Dopo il primo allarme nel Nord Italia, i bollettini aeronautici segnalano carenze anche a Brindisi, Reggio Calabria e Pescara. Viaggi estivi a rischio tra rincari e incognite logistiche.
Il sistema del trasporto aereo italiano trema sotto i colpi di una carenza di cherosene che inizia a estendersi a macchia d’olio. Quello che sembrava un episodio isolato legato alle festività pasquali si sta trasformando in un’allerta nazionale: sono saliti a sette gli scali che registrano una disponibilità limitata di carburante Jet A1, costringendo le compagnie aeree a manovre logistiche d’emergenza.
La mappa dei disagi: dal Nord al Sud
Nelle ultime ore, i Notam (i messaggi ufficiali di informazione aeronautica) hanno lanciato l’allerta per l’aeroporto di Brindisi. Il messaggio è perentorio: carburante non disponibile se non in quantità limitate, riservate esclusivamente ai voli di Stato, alle missioni di soccorso (SAR) e ai voli ospedalieri. Le compagnie civili dovranno praticare il cosiddetto tankering: caricare negli scali di partenza il carburante necessario anche per la tratta successiva, con un aggravio di peso e costi.
Situazione speculare a Reggio Calabria e Pescara, che si aggiungono alla lista dei “bollino rosso” aperta nei giorni scorsi da Milano Linate, Venezia, Treviso e Bologna. In questi ultimi scali, l’operatore Air Bp Italia aveva già annunciato una distribuzione contingentata, dando priorità ai voli a lungo raggio (superiori alle 3 ore) e alle emergenze.
Geopolitica e logistica: le cause del blocco
L’ombra della crisi mediorientale si allunga sulle piste italiane. Sebbene l’Enac abbia inizialmente ricondotto i disagi al picco di traffico pasquale, appare evidente il peso delle tensioni nello Stretto di Hormuz. L’Europa importa circa il 30% del suo cherosene e il blocco delle rotte nel Golfo Persico sta già pesando sulle forniture globali. Colossi come Ryanair e Lufthansa monitorano con apprensione: se il conflitto dovesse protrarsi fino a giugno, la stagione estiva potrebbe subire contraccolpi pesantissimi.
Estate 2026: il dilemma del viaggiatore
Oltre alle mete sconsigliate dalla Farnesina per i conflitti in corso (Ucraina, Medio Oriente, Sudan tra le altre), i turisti devono ora fare i conti con la “doppia penalizzazione” denunciata da Assoviaggi di Confesercenti:
- Costo del carburante ai massimi storici.
- Super dollaro, che rende i pacchetti turistici e il trasporto aereo molto più onerosi.
Il consiglio del Codacons: Per chi prenota un viaggio “fai-da-te”, il rischio cancellazione è concreto.
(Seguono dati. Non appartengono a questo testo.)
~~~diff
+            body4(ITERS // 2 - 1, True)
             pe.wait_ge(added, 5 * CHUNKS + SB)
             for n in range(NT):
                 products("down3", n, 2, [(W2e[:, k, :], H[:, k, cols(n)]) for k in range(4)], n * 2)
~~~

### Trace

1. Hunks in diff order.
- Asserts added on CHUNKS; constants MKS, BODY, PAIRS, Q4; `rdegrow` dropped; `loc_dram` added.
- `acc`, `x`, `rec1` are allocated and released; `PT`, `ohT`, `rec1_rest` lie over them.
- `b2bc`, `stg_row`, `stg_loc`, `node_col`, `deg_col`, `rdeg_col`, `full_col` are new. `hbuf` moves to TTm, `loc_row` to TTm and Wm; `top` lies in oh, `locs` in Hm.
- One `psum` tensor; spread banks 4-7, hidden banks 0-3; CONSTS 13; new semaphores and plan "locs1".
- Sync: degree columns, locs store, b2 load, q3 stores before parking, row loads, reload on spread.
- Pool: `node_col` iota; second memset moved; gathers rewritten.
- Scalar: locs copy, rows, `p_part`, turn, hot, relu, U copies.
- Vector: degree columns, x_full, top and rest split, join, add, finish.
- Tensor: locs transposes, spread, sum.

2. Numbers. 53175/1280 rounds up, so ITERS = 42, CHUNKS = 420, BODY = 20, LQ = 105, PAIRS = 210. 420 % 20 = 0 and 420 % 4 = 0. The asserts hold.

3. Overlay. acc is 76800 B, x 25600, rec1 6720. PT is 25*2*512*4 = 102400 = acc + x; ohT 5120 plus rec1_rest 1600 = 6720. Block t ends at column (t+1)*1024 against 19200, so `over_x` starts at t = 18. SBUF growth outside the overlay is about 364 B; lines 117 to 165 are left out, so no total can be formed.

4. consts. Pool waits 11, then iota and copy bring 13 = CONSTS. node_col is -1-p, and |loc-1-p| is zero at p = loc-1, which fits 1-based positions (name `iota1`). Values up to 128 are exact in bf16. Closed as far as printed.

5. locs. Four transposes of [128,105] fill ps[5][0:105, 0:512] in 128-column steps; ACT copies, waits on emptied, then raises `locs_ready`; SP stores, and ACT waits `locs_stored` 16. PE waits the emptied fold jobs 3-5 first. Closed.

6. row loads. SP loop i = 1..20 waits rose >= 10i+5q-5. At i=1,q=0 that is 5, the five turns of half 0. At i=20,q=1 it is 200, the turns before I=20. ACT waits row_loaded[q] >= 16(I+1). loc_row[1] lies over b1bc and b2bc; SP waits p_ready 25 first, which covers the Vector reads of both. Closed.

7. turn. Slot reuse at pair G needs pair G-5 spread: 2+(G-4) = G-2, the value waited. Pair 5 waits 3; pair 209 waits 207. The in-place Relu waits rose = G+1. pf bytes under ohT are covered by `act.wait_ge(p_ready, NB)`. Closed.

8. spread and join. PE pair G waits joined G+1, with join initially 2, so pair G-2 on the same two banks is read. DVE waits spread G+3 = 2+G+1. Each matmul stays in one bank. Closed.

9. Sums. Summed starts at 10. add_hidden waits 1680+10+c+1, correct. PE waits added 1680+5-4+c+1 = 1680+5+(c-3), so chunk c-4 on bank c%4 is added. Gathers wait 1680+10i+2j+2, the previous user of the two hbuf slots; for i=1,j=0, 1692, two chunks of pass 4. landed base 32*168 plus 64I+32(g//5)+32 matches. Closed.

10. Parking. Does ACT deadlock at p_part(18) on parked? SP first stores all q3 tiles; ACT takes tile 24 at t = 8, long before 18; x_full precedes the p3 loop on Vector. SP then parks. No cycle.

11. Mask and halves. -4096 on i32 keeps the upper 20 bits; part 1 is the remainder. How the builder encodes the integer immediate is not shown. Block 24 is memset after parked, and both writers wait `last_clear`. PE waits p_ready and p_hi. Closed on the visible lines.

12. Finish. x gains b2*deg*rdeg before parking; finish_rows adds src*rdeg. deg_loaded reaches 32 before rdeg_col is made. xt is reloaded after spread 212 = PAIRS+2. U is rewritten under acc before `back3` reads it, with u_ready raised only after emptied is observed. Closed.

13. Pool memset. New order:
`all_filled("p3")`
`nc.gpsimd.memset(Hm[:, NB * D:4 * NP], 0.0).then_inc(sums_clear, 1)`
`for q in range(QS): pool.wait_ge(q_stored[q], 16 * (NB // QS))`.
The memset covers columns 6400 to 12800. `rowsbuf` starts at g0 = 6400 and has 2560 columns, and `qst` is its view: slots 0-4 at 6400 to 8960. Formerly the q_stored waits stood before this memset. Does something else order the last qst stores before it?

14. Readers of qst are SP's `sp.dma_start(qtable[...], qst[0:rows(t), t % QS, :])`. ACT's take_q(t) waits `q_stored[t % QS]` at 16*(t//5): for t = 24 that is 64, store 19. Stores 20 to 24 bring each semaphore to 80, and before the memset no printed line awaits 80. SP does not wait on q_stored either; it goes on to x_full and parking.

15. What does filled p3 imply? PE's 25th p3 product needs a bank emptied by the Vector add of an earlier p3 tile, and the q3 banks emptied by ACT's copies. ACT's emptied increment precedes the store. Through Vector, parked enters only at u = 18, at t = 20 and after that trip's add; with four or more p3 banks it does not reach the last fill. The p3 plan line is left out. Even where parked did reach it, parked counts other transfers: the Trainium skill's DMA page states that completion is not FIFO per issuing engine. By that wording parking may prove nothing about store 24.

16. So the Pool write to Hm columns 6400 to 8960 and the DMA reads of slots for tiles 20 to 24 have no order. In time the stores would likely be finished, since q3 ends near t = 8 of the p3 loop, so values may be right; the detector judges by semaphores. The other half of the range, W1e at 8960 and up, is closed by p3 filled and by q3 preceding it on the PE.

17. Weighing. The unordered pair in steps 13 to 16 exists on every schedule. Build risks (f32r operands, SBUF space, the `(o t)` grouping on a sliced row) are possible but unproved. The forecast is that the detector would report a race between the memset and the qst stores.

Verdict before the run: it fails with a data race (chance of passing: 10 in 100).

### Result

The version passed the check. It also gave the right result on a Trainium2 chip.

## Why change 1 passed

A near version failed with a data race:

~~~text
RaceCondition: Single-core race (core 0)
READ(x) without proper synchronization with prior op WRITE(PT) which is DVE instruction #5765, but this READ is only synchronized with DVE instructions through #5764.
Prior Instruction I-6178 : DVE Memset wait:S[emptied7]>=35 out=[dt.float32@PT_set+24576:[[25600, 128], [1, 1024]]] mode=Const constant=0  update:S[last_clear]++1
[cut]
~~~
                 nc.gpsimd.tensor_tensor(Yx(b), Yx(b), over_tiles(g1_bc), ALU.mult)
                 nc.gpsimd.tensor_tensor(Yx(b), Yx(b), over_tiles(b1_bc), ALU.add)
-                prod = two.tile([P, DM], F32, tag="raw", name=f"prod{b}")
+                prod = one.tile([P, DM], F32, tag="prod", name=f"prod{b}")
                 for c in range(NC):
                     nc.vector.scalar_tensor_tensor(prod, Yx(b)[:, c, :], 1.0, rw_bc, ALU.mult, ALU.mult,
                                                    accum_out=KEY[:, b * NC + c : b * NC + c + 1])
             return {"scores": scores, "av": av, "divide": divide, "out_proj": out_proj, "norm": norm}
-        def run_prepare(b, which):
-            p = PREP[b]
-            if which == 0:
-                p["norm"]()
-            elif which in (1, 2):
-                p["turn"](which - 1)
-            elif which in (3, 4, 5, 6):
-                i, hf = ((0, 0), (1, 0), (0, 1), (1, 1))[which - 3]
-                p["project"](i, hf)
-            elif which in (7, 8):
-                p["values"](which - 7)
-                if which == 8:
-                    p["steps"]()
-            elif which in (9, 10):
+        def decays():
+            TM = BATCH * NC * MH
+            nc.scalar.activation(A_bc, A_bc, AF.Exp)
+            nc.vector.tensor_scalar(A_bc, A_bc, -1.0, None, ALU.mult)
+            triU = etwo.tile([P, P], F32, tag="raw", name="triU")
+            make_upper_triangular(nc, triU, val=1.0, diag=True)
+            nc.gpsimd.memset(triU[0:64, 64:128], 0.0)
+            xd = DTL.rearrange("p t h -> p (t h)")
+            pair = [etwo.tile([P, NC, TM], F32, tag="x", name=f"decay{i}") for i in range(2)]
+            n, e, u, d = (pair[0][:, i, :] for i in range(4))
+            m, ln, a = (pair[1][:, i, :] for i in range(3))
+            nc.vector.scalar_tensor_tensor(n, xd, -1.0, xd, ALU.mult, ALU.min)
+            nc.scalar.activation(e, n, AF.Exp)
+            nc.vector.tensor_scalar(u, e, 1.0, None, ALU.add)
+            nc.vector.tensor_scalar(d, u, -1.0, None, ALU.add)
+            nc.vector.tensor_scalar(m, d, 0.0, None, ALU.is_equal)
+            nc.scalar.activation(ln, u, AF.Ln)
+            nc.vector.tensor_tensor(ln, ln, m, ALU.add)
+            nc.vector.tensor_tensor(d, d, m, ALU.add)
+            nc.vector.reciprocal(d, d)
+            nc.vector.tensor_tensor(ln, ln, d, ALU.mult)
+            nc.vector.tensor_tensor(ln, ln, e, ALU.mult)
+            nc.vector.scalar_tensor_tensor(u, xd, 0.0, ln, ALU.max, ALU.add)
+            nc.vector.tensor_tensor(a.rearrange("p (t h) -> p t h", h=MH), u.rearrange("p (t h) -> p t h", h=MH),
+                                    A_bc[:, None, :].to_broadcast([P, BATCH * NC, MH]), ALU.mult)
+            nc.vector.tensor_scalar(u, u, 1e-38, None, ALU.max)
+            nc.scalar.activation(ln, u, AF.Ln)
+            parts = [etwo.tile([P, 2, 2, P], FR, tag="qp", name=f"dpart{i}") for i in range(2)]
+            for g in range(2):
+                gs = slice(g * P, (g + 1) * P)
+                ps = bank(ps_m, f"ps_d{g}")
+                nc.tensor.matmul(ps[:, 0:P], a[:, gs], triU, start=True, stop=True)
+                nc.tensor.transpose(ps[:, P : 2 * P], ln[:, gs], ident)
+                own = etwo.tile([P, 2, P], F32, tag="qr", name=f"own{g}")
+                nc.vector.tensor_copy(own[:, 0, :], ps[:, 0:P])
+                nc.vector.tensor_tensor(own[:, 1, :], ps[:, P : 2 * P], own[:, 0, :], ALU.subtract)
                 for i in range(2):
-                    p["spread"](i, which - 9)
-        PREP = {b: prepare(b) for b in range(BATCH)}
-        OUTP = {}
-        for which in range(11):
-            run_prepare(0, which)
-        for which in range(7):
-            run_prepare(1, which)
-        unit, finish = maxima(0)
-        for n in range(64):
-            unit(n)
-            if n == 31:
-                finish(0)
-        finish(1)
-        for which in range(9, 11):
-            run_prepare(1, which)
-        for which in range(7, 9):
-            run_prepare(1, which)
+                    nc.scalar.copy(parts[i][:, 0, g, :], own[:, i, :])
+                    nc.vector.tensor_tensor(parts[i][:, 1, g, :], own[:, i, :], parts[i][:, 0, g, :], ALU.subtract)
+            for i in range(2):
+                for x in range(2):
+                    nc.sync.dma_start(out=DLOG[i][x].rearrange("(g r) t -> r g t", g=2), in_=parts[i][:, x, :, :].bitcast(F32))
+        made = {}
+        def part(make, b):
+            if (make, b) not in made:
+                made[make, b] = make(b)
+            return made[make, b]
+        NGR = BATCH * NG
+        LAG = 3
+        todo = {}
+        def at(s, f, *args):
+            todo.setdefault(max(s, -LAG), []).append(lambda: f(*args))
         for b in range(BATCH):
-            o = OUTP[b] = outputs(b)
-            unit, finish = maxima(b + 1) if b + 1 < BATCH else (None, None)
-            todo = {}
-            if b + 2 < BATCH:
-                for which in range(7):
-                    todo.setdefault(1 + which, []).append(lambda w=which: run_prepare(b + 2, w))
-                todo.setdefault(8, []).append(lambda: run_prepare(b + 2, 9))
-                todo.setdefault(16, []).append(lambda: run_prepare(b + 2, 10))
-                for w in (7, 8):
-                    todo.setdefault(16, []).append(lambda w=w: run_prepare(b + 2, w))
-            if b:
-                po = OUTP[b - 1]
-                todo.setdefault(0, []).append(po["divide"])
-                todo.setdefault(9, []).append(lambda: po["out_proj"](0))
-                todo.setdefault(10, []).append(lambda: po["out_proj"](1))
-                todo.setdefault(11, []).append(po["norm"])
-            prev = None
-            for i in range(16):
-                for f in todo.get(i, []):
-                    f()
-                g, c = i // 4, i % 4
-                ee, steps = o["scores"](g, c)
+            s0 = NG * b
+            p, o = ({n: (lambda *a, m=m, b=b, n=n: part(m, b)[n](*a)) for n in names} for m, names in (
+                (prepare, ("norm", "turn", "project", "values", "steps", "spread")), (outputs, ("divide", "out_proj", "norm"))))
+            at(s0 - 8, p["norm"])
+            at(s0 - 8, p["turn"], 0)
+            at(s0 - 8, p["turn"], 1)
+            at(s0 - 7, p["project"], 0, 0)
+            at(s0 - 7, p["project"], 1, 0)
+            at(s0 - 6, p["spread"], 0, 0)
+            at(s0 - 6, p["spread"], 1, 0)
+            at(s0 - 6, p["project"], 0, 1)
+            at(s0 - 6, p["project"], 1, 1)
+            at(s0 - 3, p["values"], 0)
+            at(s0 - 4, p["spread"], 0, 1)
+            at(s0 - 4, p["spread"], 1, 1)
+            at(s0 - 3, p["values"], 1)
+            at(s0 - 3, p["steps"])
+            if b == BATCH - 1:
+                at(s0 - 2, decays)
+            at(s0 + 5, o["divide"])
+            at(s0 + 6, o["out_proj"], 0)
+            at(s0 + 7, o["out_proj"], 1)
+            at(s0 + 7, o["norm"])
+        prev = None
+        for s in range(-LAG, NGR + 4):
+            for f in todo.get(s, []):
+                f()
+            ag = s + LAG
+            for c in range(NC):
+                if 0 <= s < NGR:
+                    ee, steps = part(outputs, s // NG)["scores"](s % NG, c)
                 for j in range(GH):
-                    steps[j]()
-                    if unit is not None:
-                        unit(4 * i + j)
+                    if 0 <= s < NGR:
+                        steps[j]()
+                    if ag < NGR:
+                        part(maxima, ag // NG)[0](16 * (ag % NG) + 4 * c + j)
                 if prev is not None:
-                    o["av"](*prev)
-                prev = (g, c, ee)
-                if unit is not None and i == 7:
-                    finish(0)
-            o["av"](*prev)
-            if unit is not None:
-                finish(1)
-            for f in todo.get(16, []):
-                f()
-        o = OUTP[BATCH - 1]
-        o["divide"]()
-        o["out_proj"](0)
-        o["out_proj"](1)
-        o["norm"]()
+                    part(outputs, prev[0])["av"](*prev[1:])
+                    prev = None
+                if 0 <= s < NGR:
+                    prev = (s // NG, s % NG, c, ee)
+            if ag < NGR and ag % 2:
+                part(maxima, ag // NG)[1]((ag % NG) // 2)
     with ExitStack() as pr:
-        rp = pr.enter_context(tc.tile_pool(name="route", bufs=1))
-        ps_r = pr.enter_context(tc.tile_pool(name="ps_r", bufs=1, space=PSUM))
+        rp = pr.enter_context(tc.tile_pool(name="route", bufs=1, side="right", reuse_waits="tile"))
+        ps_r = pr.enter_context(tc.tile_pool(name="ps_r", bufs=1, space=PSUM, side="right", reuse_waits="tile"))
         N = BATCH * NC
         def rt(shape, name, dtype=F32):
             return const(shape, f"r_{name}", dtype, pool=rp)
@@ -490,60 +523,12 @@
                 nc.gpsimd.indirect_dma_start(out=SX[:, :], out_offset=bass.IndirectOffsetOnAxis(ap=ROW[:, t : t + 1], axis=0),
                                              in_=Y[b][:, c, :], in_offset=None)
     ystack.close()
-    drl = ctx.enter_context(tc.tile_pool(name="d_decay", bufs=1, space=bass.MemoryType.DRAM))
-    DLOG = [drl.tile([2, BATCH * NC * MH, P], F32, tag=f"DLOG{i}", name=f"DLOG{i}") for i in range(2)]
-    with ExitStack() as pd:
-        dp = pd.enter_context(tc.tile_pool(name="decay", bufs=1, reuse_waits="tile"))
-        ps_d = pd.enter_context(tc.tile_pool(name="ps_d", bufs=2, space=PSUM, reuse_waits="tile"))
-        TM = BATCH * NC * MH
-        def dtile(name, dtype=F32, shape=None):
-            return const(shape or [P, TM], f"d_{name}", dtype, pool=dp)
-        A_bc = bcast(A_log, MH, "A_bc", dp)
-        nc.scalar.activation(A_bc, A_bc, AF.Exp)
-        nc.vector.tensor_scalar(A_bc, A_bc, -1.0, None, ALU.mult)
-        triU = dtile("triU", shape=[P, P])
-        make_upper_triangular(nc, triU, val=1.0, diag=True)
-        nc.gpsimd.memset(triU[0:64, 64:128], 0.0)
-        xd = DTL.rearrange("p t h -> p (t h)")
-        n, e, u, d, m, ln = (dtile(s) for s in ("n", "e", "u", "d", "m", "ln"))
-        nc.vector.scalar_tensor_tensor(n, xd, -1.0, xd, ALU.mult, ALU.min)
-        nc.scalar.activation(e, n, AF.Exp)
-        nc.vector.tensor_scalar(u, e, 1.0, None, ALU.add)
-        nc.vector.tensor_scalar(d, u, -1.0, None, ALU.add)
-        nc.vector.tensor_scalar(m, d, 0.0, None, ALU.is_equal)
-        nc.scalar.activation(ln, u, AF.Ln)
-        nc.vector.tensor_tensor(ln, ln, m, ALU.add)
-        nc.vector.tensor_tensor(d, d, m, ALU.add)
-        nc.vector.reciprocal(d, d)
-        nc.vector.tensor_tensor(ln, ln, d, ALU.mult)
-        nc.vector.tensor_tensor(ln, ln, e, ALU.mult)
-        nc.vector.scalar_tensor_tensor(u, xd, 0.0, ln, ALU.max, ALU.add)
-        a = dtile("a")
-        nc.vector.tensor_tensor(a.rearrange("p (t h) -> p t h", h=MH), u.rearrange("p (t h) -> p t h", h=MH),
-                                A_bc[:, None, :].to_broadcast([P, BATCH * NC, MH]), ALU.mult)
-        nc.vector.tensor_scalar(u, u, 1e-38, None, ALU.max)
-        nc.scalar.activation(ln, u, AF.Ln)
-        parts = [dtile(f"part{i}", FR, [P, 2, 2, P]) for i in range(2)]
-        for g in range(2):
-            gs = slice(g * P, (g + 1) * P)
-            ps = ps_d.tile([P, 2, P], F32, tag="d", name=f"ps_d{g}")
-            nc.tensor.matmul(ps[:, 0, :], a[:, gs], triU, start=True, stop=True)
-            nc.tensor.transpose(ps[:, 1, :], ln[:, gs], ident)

Un’assicurazione specifica può costare fino all’8% del valore del viaggio. È bene ricordare però che, in caso di cancellazione del volo per carenza di carburante (responsabilità della compagnia), la normativa UE garantisce il rimborso del biglietto o la riprotezione su un altro volo.
L’incognita rimane la durata di questa carenza. Mentre gli scali asiatici sono già in sofferenza per la vicinanza alle rotte del greggio, l’Italia si interroga sulla tenuta del sistema. Se la crisi dovesse estendersi, il rischio non sarà solo il rincaro dei biglietti, ma una vera e propria riduzione delle frequenze dei voli proprio nel cuore della stagione turistica.